Важнейшую роль в его жизни играла дача, вернее, садовый участок в восемь соток, под Москвой, на сорок третьем километре по Горьковской железнодорожной ветке от Курского вокзала. Прежде там были болота. Государство их осушило и раздало гражданам по кусочку в пожизненное пользование. Заложили фундамент дома, сделали каркас, но закончить работу не доходили руки. Только через несколько лет дед вернулся к строительству вместе с «другом семьи» Лёвой. Лёва был пьяница, но человек приличный. Хотя он постоянно ругал Советскую власть, а когда выпивал, то становился невыносим, дед поддерживал с ним дружеские отношения до самого конца, до самой смерти Льва (уже в 90-е годы). Строительство дома заняло три сезона, поскольку работали только по выходным дням: отправлялись на участок в пятницу вечером, возвращались в воскресенье – каждый уикенд с весны по осень. Сарай оставался главным жильём довольно долго, пока не вырос дом. Дед говорил, что можно утеплить стены и для зимы, но не возникало необходимости. У нас было много яблок, да и вообще не оставалось свободного места на участке от всевозможных посадок. Необычно суровым летом конца семидесятых деревья помёрзли и перестали давать былые урожаи. Раньше-то собирали столько яблок, что и на компот, и на сок хватало, и всем знакомым раздать.
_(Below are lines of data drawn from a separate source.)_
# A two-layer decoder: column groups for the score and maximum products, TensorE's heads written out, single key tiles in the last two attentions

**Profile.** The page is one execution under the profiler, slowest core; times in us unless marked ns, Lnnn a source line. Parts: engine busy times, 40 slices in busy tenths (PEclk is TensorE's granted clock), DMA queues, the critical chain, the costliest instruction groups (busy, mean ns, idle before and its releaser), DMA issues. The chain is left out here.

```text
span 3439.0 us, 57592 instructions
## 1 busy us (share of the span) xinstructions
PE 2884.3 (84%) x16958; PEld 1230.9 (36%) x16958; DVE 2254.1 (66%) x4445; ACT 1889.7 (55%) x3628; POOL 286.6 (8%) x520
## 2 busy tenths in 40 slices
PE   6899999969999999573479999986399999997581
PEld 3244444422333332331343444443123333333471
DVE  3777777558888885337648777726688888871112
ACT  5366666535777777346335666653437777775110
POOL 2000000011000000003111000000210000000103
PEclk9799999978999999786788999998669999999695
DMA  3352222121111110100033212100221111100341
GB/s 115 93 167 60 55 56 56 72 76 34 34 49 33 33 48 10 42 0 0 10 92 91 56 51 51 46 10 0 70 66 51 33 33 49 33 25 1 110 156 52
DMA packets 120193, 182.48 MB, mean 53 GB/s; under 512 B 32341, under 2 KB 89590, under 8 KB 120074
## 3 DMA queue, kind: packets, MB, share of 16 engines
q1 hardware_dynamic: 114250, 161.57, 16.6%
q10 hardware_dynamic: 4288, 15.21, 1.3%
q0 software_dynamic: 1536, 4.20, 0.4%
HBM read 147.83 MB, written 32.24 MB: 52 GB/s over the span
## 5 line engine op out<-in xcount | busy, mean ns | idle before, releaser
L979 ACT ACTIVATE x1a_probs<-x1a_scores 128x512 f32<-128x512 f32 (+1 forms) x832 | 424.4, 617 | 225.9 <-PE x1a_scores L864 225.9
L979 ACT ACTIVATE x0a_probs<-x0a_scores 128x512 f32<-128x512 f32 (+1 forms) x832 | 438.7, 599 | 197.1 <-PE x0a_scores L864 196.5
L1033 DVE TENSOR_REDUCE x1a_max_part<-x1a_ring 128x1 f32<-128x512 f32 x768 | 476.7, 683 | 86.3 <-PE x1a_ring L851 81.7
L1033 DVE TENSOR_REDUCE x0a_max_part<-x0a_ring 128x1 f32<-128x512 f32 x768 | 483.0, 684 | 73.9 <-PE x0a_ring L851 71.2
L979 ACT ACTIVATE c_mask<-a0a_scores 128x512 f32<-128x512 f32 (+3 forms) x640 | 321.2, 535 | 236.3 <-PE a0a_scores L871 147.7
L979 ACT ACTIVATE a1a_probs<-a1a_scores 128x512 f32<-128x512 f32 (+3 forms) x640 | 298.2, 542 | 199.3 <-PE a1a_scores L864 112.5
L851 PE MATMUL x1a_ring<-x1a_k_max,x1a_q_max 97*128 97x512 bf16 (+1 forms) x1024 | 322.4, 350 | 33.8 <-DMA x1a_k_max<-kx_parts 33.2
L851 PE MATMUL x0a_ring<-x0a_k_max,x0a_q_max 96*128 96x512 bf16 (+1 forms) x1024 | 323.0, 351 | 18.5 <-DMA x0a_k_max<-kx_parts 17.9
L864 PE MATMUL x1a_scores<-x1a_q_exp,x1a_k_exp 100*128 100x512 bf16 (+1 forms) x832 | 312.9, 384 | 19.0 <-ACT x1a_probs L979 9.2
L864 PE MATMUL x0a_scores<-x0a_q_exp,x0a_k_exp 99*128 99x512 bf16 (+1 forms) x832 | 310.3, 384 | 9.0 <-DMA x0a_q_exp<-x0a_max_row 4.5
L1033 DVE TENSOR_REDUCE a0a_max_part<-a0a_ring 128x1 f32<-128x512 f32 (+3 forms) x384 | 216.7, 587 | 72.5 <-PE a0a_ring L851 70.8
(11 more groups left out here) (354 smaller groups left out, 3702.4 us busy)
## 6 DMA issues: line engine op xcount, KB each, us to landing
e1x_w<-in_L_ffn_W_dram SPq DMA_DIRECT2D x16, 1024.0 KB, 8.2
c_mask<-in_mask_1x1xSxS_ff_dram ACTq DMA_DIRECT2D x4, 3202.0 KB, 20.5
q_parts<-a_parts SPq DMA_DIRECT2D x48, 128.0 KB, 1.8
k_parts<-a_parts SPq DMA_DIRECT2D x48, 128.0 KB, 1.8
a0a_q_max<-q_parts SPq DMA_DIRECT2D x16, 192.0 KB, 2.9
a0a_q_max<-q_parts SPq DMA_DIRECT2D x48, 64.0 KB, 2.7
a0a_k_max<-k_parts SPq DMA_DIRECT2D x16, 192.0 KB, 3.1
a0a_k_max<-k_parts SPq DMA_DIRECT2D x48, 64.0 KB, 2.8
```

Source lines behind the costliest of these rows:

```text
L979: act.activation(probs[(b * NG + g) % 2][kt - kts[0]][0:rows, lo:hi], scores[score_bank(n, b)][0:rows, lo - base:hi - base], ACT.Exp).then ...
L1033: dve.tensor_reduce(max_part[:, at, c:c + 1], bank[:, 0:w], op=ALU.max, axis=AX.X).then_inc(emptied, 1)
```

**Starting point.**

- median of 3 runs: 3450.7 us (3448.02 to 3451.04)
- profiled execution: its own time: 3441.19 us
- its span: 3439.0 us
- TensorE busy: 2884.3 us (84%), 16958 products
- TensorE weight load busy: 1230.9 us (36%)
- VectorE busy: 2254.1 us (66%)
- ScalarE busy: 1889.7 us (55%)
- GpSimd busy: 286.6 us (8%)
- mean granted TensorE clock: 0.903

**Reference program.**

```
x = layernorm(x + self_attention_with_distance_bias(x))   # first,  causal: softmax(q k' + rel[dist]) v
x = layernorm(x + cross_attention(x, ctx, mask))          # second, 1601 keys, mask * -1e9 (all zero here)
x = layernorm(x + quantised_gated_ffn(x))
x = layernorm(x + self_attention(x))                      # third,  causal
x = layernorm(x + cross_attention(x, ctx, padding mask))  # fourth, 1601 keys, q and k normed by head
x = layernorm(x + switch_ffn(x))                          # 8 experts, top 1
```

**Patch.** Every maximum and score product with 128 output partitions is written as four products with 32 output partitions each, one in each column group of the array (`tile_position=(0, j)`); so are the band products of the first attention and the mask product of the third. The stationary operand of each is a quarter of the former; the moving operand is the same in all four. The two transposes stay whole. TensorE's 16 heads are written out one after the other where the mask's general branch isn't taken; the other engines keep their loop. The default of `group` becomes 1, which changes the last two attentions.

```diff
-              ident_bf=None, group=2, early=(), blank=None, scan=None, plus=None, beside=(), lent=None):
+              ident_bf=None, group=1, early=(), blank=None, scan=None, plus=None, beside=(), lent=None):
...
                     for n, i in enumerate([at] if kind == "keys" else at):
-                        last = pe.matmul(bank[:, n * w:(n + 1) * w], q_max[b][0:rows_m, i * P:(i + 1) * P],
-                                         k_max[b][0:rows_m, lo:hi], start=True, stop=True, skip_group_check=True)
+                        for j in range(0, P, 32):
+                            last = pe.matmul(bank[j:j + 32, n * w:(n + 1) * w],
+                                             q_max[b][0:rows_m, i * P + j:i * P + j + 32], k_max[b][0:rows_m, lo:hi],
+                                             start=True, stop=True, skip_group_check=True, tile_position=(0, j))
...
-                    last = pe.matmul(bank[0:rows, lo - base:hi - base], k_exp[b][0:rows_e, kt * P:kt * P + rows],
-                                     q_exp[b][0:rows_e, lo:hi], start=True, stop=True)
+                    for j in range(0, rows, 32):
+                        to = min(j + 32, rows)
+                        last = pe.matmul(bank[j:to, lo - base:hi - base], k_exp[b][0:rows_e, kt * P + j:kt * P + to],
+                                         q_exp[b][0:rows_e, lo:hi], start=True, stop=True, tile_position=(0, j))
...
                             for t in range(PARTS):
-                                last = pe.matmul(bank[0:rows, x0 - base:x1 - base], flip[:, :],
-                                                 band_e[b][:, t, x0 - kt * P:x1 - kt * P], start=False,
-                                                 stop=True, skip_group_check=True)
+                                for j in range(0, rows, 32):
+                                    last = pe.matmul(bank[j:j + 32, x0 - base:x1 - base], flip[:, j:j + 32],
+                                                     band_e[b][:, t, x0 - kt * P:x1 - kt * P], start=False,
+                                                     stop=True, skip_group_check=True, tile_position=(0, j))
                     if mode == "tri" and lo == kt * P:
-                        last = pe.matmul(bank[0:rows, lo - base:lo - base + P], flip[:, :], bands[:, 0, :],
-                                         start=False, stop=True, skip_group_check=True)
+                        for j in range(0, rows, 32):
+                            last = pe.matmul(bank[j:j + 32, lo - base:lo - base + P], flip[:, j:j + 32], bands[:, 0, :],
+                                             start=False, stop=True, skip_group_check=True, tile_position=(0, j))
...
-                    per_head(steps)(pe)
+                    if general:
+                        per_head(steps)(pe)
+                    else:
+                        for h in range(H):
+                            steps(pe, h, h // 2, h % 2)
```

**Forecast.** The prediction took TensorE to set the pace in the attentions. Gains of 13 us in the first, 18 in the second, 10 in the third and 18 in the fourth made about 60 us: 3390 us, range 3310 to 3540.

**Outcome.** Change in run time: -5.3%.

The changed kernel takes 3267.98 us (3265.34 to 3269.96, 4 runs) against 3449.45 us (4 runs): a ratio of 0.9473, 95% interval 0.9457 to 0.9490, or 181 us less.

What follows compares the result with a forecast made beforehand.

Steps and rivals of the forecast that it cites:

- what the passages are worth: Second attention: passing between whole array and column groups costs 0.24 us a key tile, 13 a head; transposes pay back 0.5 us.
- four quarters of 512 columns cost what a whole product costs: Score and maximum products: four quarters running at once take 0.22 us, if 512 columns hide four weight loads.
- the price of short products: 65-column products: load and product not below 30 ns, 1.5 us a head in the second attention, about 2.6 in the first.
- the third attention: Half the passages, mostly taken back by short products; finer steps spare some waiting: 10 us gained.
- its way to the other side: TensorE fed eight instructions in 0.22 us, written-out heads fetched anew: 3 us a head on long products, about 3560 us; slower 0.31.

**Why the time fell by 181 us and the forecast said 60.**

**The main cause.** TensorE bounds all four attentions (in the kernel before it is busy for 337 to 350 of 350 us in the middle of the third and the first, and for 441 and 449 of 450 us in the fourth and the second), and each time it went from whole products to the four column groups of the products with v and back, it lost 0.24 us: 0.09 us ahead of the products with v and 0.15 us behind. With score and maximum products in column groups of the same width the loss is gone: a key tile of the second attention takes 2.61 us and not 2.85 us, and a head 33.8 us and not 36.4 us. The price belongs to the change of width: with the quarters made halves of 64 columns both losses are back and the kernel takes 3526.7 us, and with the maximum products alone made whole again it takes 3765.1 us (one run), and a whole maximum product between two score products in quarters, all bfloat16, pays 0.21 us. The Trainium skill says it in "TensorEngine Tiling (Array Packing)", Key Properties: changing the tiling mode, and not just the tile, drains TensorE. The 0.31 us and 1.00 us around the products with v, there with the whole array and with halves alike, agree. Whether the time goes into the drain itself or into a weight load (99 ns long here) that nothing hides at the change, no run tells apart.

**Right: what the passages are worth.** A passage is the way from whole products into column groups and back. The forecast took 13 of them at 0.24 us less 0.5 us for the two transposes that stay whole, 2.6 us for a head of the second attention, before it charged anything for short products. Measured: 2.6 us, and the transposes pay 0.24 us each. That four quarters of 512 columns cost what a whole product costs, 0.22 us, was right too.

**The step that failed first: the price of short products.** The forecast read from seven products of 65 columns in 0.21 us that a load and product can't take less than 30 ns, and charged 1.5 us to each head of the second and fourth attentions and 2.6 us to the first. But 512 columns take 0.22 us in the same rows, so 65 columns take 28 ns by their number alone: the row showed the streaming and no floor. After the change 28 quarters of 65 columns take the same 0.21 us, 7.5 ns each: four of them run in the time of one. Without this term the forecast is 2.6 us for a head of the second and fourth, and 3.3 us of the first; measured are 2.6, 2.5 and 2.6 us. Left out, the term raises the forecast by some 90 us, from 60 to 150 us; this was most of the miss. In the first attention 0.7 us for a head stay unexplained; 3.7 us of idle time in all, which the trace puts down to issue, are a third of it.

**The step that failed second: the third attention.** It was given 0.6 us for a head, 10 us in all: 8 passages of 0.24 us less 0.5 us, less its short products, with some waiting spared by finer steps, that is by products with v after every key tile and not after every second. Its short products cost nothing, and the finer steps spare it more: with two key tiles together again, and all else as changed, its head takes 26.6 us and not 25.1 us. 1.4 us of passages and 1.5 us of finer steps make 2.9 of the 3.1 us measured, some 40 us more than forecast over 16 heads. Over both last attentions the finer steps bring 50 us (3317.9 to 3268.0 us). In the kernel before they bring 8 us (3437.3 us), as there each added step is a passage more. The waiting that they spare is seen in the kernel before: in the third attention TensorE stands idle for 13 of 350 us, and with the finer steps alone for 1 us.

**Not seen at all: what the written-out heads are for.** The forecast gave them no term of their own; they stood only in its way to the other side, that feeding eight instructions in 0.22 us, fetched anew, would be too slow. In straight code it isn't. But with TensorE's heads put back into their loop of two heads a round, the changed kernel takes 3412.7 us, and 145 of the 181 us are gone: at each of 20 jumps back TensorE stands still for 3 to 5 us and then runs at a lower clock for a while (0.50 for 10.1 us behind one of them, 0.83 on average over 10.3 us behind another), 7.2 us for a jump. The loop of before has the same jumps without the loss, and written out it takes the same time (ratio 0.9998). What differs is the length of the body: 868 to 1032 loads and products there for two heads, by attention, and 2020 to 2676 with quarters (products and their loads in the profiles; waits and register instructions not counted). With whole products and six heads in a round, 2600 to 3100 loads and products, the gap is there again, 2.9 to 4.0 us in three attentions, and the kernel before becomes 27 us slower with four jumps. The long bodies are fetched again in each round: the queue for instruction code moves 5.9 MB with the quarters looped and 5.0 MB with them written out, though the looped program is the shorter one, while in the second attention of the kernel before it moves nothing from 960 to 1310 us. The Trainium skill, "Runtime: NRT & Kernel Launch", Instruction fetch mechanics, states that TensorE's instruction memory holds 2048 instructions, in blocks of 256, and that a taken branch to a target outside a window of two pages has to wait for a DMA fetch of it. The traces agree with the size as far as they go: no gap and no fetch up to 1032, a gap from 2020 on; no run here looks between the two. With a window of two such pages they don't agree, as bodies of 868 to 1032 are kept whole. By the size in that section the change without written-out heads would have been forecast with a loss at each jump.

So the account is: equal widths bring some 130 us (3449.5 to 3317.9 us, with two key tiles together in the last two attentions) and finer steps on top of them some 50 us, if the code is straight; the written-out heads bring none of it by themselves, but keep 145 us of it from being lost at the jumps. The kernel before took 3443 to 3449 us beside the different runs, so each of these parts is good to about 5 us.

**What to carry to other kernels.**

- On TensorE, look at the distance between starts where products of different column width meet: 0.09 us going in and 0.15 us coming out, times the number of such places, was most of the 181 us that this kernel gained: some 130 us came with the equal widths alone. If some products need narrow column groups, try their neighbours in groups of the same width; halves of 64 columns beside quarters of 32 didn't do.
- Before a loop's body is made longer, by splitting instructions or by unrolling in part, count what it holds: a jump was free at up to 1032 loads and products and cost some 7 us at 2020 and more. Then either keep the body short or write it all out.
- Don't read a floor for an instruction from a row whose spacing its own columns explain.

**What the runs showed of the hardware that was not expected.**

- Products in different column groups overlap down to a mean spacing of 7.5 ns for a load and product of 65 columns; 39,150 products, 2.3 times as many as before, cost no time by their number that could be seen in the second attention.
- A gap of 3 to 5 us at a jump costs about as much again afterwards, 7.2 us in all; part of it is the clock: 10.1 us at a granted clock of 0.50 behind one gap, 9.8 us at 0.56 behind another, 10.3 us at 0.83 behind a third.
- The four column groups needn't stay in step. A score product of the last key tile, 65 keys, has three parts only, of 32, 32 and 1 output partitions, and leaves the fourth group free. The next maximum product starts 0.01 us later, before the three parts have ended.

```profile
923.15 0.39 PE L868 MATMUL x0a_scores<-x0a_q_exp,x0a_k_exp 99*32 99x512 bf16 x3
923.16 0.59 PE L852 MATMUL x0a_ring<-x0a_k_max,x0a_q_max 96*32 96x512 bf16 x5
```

Дед вышел на пенсию окончательно в возрасте 87 лет. Когда ему было ещё около 82-х, я спросил, не гонят ли его с работы. Он сказал, что наоборот, приглашают и там, и сям. Работать, говорит, некому, одни «дураки» остались. «Вот меня и зовут везде».
По утрам он делал зарядку. В преклонные годы, чем дряхлее становился, тем проще были упражнения, но они повторялись каждое утро. Бывало, проснётся, лежит в постели и разминает руки да ноги, потом поворачивается с боку на бок, потом встаёт и занимается минут двадцать.
Я эмигрировал в 1992 году. Дед это принял, как неизбежное. Ничего «против» не сказал, мол, сам знаешь, что делаешь. «Главное, - говорит, - чтобы всегда оставались деньги на "черный" день. Никогда не трать всё, а откладывай понемногу». Дед был осторожным, спокойным и рассудительным человеком, не лез «в пекло поперёк батьки». Все алкоголики в доме ходили к нему занять денег. Я иногда сравнивал его с Молчалиным: «Во-первых, угождать всем людям без изъятья». Дед был честным приспособленцем в советской стране и порядочным человеком в общении с людьми. У него, кажется, не было врагов.
Мне его не хватает. Пусть земля ему будет пухом.